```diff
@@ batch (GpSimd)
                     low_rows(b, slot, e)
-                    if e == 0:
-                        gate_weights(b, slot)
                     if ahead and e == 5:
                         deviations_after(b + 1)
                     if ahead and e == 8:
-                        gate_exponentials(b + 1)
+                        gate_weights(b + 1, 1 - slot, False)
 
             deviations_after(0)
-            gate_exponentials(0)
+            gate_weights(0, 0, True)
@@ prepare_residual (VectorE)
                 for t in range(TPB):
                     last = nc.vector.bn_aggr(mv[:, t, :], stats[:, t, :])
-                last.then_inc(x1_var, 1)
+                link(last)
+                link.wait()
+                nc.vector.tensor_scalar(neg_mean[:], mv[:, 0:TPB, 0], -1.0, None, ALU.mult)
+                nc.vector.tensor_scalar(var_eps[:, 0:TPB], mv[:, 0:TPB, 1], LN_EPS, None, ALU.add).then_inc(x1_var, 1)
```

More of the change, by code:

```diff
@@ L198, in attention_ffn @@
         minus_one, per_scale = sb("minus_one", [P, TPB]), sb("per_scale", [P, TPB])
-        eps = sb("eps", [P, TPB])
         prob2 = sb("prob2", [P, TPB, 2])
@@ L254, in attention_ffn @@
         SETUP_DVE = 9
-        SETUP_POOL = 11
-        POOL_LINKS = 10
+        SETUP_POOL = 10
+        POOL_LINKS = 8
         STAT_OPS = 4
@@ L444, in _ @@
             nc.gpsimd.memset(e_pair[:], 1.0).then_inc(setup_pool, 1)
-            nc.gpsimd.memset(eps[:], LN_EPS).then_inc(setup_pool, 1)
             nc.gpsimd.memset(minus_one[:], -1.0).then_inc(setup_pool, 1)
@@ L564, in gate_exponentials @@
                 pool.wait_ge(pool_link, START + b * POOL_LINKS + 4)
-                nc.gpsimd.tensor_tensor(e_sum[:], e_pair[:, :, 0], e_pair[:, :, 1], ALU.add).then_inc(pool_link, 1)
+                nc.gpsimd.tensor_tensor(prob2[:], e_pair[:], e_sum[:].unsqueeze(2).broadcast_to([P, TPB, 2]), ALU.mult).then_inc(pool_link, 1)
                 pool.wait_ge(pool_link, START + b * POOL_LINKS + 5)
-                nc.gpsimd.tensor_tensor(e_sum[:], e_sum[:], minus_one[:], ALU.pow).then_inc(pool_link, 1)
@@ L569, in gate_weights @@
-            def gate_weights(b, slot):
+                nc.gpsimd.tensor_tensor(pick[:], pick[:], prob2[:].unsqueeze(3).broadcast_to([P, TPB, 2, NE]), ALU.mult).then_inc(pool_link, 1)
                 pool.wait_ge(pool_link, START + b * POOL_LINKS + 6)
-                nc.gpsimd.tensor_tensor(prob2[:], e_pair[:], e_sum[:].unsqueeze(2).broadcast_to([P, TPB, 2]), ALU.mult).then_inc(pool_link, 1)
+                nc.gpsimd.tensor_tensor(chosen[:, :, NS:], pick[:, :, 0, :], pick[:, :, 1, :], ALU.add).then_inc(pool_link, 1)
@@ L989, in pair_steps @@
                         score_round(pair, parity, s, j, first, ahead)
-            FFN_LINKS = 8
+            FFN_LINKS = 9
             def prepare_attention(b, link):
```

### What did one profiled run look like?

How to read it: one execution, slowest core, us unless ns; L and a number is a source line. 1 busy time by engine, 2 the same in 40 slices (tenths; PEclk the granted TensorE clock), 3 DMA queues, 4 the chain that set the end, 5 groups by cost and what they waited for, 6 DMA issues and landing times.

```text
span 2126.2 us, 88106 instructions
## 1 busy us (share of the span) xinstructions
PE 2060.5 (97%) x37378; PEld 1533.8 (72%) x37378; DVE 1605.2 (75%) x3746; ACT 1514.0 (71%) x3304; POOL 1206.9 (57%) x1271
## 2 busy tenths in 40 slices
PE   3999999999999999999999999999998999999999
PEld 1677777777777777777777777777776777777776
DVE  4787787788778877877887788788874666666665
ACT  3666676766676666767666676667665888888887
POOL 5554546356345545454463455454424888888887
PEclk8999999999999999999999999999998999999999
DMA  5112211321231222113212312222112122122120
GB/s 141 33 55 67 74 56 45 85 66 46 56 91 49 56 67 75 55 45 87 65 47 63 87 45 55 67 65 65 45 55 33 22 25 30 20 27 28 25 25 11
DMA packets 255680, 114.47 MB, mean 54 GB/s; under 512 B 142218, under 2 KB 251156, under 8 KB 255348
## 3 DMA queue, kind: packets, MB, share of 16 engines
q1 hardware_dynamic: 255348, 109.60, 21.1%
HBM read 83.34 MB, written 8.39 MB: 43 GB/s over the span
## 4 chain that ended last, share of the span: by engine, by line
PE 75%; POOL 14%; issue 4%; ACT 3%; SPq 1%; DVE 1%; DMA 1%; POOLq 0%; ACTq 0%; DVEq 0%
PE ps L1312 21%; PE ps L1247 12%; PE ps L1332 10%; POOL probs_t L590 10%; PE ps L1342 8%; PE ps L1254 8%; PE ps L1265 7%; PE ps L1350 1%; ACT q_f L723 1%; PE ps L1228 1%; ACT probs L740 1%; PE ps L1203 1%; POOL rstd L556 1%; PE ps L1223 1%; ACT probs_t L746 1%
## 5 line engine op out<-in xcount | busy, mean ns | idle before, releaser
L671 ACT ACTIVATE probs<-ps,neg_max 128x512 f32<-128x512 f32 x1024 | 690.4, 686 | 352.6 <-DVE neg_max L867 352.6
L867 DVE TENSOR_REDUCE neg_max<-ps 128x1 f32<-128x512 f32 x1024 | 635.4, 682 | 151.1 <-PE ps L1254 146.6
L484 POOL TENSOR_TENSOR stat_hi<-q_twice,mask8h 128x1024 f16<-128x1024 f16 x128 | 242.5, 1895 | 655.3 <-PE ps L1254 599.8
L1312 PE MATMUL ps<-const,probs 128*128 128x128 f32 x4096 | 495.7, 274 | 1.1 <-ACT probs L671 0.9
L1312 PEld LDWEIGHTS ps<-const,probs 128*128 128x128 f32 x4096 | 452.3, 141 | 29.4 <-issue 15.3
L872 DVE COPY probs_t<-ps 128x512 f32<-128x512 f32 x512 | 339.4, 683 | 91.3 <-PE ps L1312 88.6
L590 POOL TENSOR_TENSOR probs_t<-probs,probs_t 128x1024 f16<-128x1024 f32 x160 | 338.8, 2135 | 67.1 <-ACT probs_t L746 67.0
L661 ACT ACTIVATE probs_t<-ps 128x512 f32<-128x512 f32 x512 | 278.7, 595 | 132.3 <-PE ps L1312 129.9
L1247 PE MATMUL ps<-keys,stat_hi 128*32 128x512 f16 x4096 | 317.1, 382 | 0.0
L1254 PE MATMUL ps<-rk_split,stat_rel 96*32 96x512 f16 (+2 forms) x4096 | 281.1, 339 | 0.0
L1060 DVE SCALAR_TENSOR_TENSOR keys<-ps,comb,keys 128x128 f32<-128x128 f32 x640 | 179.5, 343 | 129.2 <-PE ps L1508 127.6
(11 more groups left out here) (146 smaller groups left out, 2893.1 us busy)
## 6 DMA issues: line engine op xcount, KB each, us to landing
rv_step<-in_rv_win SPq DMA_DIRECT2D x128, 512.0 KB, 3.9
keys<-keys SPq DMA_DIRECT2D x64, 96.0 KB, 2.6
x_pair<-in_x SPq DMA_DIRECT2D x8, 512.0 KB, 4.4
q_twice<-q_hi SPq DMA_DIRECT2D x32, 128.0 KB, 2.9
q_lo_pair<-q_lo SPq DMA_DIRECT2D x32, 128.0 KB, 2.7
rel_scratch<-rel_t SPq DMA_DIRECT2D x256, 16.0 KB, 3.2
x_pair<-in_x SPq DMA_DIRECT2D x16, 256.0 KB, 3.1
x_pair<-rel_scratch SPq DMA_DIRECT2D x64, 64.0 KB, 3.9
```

★ ★ ★ ★

• [Aim of the exercise]: Scan the entries above. Copy each line that has the string "memset".

• [Task output]:
             nc.gpsimd.memset(e_pair[:], 1.0).then_inc(setup_pool, 1)
-            nc.gpsimd.memset(eps[:], LN_EPS).then_inc(setup_pool, 1)
             nc.gpsimd.memset(minus_one[:], -1.0).then_inc(setup_pool, 1)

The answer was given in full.